Extracted information:
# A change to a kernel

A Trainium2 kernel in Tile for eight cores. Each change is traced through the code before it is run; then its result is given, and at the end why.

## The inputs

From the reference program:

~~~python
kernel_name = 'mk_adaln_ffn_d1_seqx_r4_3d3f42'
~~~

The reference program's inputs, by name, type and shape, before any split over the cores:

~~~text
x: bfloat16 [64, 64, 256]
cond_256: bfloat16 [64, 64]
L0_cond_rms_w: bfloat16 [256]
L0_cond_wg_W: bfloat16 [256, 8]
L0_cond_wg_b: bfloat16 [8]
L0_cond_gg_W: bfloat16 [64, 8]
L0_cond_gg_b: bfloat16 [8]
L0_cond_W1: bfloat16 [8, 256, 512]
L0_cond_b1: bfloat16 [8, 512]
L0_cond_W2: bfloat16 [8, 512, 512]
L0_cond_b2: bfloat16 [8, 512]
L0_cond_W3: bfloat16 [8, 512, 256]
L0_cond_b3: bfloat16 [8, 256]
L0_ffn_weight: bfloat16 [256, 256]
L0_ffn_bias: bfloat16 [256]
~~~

Instructions for the task:
Go through the records above and return each line in which the word "inputs" occurs.

Worked solution:
## The inputs
The reference program's inputs, by name, type and shape, before any split over the cores:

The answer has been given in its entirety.